L’émoi provoqué par la mort d’Yvan Colonna en Corse a mis au jour un vrai enjeu culturel dans le rapport des insulaires au Continent pour le constitutionnaliste : « Les Corses ont mal vécu la traque Colonna, qui s’est tenue dans des conditions discutables, menée par un Etat qui n’y a pas été de main morte. Ils n’ont pas digéré non plus la déclaration de Sarkozy au moment de l’arrestation de Colonna, qui a piétiné la présomption d’innocence. Cela a laissé des traces dans la société corse. » D’après Benjamin Morel, cela crée une « distorsion de perception » sur le cas Colonna, entre assassin d’un préfet vu du Continent, et symbole culturel du mépris du pouvoir central vu de l’île : « Il ne faut pas être trop manichéen, il faut avoir du recul, parce qu’il y a une distorsion réelle : Colonna est l’assassin d’un préfet sur le continent, sur l’île, c’est plus compliqué. » Cette « distorsion » révèle un véritable enjeu mémoriel pour Benjamin Morel : « Les nationalistes ont imposé une contre-histoire où des terroristes sont considérés comme des héros. Il faut arriver à démystifier cette histoire, et pour ça, il faut que les institutions publiques n’en soient plus porteuses. » Au-delà des équilibres politiques et des réformes institutionnelles, le constitutionnaliste estime que « les nationalistes ont gagné la bataille culturelle et pour l’Etat c’est un vrai problème. »
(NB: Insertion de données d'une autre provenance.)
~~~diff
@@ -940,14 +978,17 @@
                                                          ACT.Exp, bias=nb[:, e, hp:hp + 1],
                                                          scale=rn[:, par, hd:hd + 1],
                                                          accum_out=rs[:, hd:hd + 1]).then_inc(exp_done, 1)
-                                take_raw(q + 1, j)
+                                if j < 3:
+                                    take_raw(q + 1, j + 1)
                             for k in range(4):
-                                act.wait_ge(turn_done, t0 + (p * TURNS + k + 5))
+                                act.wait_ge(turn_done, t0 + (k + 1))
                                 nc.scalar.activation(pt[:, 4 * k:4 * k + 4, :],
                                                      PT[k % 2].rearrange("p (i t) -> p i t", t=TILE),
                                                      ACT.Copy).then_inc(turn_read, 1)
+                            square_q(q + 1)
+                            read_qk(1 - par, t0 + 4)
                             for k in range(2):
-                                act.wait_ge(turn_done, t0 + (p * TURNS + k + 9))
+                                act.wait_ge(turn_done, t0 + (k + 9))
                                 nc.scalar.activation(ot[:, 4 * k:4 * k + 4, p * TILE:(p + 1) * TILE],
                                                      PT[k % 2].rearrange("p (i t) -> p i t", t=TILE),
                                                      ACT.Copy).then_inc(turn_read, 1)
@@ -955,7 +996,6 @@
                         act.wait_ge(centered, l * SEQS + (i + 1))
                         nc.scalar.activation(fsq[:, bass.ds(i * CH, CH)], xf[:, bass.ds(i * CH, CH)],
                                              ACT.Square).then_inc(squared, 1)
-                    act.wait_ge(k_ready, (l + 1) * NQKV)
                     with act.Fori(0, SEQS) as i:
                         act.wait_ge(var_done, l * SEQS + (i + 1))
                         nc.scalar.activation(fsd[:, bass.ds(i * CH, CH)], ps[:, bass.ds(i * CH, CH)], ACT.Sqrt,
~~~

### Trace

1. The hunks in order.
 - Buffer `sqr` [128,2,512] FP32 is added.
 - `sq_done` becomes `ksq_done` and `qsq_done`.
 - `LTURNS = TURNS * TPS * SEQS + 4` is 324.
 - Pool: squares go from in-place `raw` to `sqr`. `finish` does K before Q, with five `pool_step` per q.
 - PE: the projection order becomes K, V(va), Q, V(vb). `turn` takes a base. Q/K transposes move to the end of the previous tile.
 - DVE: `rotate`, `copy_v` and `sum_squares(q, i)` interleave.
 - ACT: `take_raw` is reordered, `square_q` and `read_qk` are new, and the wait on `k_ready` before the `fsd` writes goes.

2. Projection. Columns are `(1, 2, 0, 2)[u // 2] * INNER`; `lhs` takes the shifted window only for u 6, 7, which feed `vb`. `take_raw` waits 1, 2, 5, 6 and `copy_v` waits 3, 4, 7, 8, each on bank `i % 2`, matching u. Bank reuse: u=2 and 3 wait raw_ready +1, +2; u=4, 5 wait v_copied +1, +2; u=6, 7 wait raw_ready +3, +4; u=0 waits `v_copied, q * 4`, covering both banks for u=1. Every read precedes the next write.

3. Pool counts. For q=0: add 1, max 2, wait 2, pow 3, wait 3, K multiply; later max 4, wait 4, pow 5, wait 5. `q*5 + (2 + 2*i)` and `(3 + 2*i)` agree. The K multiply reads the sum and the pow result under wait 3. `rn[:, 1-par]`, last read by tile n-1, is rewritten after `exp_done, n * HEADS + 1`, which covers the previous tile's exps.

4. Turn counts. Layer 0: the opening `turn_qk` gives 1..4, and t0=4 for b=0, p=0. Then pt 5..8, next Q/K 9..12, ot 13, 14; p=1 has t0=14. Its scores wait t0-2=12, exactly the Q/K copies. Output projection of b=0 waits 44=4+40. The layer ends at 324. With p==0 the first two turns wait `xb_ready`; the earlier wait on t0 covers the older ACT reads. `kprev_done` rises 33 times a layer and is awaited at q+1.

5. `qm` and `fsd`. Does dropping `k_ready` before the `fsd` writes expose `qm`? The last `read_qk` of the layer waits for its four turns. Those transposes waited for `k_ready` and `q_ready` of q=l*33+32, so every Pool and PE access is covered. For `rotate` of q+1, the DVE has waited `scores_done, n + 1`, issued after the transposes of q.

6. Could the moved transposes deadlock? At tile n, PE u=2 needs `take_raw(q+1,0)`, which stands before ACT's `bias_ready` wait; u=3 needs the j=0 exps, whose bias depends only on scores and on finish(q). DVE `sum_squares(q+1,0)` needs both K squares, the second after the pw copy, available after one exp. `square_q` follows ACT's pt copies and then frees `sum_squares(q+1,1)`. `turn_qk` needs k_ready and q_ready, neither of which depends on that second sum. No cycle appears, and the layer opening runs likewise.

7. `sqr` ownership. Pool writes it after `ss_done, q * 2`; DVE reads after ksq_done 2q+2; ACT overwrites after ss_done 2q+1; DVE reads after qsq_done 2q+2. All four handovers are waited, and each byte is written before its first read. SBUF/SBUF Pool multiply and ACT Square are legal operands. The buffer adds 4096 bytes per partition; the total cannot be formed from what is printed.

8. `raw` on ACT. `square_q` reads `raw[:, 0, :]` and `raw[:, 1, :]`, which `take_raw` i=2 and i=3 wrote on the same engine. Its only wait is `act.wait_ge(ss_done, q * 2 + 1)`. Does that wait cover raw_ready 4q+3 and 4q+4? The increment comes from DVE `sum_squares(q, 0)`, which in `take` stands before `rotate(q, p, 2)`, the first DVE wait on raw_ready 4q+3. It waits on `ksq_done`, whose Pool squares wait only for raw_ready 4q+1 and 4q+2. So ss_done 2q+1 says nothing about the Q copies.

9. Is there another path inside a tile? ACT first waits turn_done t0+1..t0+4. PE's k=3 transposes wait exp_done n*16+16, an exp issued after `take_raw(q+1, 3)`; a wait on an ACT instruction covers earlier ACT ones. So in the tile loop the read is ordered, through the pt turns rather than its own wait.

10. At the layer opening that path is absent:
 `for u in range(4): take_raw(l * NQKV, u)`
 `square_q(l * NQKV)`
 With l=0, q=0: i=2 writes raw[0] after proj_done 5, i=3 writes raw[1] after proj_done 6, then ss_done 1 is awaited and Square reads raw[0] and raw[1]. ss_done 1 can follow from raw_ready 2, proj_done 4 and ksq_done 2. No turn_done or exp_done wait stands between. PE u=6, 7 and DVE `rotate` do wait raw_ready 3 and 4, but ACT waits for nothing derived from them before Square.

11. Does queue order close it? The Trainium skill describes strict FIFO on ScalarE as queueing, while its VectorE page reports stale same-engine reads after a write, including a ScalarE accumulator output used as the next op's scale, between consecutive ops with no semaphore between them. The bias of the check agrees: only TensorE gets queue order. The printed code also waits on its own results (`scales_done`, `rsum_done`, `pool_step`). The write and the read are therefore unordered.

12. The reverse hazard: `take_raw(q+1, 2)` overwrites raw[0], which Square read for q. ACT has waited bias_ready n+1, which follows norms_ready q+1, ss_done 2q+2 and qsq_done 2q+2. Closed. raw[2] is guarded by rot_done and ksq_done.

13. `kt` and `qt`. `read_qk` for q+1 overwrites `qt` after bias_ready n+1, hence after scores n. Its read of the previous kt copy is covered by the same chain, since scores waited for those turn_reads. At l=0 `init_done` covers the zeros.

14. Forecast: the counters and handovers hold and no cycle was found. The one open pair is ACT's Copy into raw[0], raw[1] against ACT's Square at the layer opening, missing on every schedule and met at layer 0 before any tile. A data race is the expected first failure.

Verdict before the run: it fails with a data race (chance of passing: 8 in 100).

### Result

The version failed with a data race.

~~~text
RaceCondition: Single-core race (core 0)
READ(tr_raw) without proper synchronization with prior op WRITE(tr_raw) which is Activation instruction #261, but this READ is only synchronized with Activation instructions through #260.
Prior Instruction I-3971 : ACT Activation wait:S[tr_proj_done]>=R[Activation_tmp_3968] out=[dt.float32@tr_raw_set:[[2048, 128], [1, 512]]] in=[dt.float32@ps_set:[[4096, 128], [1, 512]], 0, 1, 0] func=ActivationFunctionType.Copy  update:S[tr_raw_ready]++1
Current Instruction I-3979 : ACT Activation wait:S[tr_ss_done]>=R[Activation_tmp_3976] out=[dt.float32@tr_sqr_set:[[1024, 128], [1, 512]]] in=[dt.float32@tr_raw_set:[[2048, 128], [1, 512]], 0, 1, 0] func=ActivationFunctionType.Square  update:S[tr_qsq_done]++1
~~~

« Dans un autre contexte, on n’aurait pas parlé de ‘faute’, mais de séparatisme et on aurait pris des sanctions »

Ce qui est sûr en tout cas, c’est que du point de vue du Continent et de l’Etat, le dossier corse « crée un précédent dangereux », notamment à cause de la relative mansuétude qu’affiche l’Etat vis-à-vis des violences et des revendications corses, explique Benjamin Morel : « Il y a un véritable deux poids, deux mesures. Il y a un côté insupportable à accorder des honneurs à l’assassin d’un préfet, alors que les mots du Président ont été très faibles par rapport à la situation. Dans un autre contexte, on n’aurait pas parlé de ‘faute’, mais de séparatisme et on aurait pris des sanctions à l’égard de la collectivité. Cela crée un sentiment d’injustice pour beaucoup de Français issus de l’immigration. » Entre la nécessaire fermeté que doit afficher le gouvernement, et cette « victoire culturelle » des nationalistes, Emmanuel Macron se retrouve pris entre deux feux, et il va être difficile pour le prochain gouvernement – quel qu’il soit – de se sortir du piège corse.

Parce que concrètement, les concessions sur « l’autonomie » ne sont pas vraiment une option de l’avis du constitutionnaliste : « Le statut, la Corse l’a déjà. Les nationalistes revendiquent l’officialité de la langue et la citoyenneté corse, ce à quoi Emmanuel Macron a fermé la porte. Enfin, ils revendiquent un statut de résident pour le droit immobilier, qui serait contraire à la Constitution et au droit européen. Revenir là-dessus impliquerait un statut à la néo-calédonienne et sortir la Corse de l’Union Européenne. Or là-dessus, même les nationalistes sont embêtés. » Une fois la bataille culturelle et historique perdue, le compromis politique paraît donc lointain : « Je vois mal le compromis possible. La situation est apaisée avant le 1er tour, et c’est que souhaitait le chef de l’Etat, mais c’est reculer pour mieux sauter. » Pas besoin d’enquête pour comprendre que la Corse sera un dossier brûlant du prochain quinquennat.